さとまも談義|テクノロジーと体験とアートと

テクノロジーとビジネスと人の関係性にずっと興味があります。アートやダイバーシティのキーワードも含めて、世界がどう変わっていくか、変えていけるかをお酒を飲みつつ考えるブログ

ブレーンストーミングは時間の無駄か?

SBI北尾さんのブログに触発され、僕もブレーンストミングについての個人的な見解を述べたいと思い、筆を執りました。
さて、皆さんは「ブレスト」について、どのようなイメージをお持ちでしょうか?

  • 色々な意見が出て、新しい事業・課題解決案が生まれた!
  • やってみたけど、アイディアが出なかった
  • ブレストしようと言われて集まったのだが、上司の独壇場で発言できなかった etc


世の中には、間違ったブレーンストミングが溢れています。また、いつも"正しい"ブレーンストミングが必要かといえば、そうでもなかったりします。僕がコンサルティングワークを進める際「ブレストしよう」と言うときには、2つの明確なパターンがあります。

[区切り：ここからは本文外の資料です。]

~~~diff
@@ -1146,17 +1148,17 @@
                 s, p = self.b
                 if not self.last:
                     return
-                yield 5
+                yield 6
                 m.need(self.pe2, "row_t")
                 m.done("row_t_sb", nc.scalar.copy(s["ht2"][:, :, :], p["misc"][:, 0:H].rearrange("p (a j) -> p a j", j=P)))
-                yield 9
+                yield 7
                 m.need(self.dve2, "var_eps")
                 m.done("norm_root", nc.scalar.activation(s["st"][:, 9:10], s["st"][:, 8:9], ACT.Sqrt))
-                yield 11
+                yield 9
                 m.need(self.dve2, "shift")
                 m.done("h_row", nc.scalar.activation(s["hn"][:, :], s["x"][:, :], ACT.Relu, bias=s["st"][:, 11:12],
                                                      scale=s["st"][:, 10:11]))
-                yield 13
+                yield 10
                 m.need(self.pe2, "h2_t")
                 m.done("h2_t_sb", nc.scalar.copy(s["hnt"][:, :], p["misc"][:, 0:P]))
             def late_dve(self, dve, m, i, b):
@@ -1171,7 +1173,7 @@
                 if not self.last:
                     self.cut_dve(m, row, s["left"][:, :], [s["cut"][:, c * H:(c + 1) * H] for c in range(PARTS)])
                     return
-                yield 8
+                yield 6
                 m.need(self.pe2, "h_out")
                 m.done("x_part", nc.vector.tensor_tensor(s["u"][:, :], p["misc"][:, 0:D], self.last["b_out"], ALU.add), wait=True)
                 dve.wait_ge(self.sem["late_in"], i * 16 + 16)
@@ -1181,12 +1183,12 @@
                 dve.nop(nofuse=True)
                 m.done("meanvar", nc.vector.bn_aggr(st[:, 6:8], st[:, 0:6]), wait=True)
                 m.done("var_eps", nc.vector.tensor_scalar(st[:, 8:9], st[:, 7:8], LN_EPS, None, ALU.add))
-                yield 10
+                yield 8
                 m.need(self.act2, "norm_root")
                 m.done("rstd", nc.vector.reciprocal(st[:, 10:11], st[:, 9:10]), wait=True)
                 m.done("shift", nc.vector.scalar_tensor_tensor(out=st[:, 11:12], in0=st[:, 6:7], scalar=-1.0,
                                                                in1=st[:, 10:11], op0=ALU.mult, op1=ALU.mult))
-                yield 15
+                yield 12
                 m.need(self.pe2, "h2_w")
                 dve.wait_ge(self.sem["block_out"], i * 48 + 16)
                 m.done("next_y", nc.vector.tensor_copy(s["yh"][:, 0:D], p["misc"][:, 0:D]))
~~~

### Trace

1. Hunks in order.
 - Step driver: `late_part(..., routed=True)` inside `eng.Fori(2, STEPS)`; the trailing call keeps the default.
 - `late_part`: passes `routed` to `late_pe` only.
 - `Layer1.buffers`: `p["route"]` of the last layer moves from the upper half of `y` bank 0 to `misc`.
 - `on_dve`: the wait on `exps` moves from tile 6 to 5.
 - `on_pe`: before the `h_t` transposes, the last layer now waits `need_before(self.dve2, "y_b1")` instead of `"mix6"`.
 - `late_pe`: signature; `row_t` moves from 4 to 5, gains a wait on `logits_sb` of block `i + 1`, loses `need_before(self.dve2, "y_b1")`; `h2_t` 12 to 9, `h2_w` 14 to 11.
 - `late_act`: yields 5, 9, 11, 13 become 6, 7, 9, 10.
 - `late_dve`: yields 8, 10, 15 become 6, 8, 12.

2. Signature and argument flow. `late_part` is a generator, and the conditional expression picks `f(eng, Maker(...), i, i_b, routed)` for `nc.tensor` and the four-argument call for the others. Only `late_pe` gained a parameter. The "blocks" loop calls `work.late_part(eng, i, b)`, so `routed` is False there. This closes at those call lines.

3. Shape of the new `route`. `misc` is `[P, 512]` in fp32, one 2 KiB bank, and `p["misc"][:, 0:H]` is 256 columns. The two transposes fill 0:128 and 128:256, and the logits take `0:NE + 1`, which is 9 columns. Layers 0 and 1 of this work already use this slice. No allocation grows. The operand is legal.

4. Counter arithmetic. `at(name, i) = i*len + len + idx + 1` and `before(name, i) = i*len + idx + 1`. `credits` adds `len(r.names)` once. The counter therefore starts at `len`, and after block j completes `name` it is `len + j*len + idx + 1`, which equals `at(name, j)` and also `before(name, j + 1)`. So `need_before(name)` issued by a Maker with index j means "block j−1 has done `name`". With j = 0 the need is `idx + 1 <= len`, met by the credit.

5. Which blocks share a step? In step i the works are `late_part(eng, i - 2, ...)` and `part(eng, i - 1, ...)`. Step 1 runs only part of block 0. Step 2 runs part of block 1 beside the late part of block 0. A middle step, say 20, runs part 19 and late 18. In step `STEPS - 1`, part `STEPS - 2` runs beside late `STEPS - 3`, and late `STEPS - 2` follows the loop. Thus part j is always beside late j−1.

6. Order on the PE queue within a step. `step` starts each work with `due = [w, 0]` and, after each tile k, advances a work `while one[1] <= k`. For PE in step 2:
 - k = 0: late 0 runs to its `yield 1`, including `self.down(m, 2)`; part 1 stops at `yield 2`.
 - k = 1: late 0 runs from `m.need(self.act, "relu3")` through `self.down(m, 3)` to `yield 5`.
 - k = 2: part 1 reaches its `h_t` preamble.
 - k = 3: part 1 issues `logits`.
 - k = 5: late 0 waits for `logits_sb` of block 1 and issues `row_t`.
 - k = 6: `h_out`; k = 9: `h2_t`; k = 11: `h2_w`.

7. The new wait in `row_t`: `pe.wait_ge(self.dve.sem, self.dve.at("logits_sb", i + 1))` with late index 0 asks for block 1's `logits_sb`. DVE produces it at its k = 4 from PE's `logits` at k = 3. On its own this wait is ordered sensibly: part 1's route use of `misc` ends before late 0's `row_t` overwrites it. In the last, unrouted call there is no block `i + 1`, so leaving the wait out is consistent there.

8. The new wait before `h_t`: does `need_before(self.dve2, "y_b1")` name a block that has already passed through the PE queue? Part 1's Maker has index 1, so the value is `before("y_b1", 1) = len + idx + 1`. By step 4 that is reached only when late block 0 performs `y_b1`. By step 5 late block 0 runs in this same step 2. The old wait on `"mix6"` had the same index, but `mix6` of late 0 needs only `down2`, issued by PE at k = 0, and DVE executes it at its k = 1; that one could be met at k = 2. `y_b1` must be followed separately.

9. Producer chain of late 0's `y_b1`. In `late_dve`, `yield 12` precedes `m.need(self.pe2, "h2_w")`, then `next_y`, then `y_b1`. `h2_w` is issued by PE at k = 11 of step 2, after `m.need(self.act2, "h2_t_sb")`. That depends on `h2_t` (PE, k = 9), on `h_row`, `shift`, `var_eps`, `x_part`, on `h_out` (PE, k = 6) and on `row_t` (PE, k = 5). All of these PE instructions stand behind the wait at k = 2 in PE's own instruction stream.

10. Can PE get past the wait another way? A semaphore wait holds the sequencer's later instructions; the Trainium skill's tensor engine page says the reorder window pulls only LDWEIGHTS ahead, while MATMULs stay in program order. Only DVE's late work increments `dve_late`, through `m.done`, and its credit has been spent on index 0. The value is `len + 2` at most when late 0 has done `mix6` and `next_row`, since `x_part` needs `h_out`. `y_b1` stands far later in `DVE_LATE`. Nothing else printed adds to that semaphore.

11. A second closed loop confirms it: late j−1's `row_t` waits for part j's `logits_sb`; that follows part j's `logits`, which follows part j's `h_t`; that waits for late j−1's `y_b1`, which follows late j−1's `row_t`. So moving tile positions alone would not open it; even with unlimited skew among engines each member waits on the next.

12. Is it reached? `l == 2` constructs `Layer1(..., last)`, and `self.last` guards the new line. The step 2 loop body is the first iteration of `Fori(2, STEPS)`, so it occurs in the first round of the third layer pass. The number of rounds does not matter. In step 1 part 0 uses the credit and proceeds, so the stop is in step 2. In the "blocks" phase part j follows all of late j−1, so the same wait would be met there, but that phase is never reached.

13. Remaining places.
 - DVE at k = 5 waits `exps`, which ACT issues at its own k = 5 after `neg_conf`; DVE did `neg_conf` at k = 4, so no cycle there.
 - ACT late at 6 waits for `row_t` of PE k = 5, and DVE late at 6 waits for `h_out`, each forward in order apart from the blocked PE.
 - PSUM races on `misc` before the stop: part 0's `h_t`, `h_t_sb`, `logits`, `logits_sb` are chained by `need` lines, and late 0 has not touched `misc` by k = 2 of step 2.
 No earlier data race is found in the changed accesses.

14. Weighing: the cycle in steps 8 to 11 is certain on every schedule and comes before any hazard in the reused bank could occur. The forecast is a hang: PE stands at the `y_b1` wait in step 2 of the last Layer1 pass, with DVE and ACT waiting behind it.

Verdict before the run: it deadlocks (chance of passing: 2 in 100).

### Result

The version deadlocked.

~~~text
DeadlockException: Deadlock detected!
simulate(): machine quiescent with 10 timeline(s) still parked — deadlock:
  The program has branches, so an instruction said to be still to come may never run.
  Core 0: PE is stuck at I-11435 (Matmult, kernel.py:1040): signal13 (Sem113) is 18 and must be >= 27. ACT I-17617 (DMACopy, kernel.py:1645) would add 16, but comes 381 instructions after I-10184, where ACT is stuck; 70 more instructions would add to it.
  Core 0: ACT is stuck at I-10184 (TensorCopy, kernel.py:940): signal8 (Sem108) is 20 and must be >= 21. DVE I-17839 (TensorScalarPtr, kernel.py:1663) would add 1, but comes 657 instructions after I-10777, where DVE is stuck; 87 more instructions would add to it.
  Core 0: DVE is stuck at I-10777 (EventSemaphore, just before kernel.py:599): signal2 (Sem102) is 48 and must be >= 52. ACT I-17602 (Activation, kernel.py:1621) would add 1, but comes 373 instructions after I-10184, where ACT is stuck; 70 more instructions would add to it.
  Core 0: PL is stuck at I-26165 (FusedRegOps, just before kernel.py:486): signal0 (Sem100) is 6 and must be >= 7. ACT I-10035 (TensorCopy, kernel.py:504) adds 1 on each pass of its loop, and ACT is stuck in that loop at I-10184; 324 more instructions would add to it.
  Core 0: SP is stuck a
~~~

  1. 多種多様な視点から、純粋にアプローチやアイディアを収集したい
  2. 参加者と一緒に考えたという一体感を醸成するために、ブレストという形態を取る


まず、一つ目から説明しましょう。これは社内のチーム内で実施することが多いのですが、いわゆる正統派ブレーンストミングです。お題目は主催者がきちっと考える必要がありますが、自由闊達に意見を述べ、発想を膨らませるのが目的です。自由、かつ大量に…という点が重要なので、声の大きな人に左右されないよう、最初はポストイットで各自の意見を書き出したりする等の工夫をします。難しいのは、テーマが広い場合にどのように収束させるか、という点。これはファシリテーターの力量により、かなり左右されます。逆説的に言えば、特定のテーマに絞り込めば込むほど、ファシリテートは楽になります。

2つ目。
これは、仕事柄というのもあるのですが、全員で意見を出し合ったことにより、合意形成を容易にするため、ブレーンストミングという形式を活用するパターンです。この場合、事前にチーム内でどうようのブレストを何度かトライアルしてみて、「何を落としどころとするか」を整理しておきます。ブレーンストミング自体では、オープンに意見は受け入れるものの、最終的には事前に想定したフレームワークや方向性に当てはめて、ファシリテーションを実施します。つまり、僕らにとっては多少の誤差はあれど、想定の結果を得ることになるわけです。「なんだ、しょうもないことをやっているな」と思う方もいらっしゃるでしょう。しかしながら、この手法は大きな威力を発揮することが多々あります。ぜひ、みなさんも試してみてください。

ちなみに、いずれの場合もブレーンストミングの基本ルールを守って進行することが最低限必要。こういうことも知らないで、えらそうにブレーンストミングだから自由に意見を言いたまえ、という上司にはならないように気をつけてください。参加者に対しても、とても失礼だと思います。
(参考)ブレーンストミングのルール

  • 判断・結論を出さない(結論厳禁)
  • 粗野な考えを歓迎する(自由奔放)
  • 量を重視する(質より量)
  • アイディアを結合し発展させる(結合改善)


あと、成功理にブレーンストミングを実施するには、「センスの良いテーマ」を定義することと、収束時に適切なフレームワークに落とし込めるかが大変重要です。ここは脳みそ勝負なので、主催者の方々はぜひ意識して頂きたいところ。いかに当日のファシリテーションが上手くても、もともとのテーマが曖昧だったり、ずれていたりするとブレーンストミングの効果は10分の1くらいになります。最後のフレームワーク化でもたつかないためにも、シャープなテーマを設定し、事前にある程度の構造を想定して把握しておくべきダと思います。

色々と書き綴ったものの、場数をこなすことも重要なので、みなさんもぜひ気軽にトライしてみて欲しいと思います。僕自身は決して時間の無駄とは思いませんので。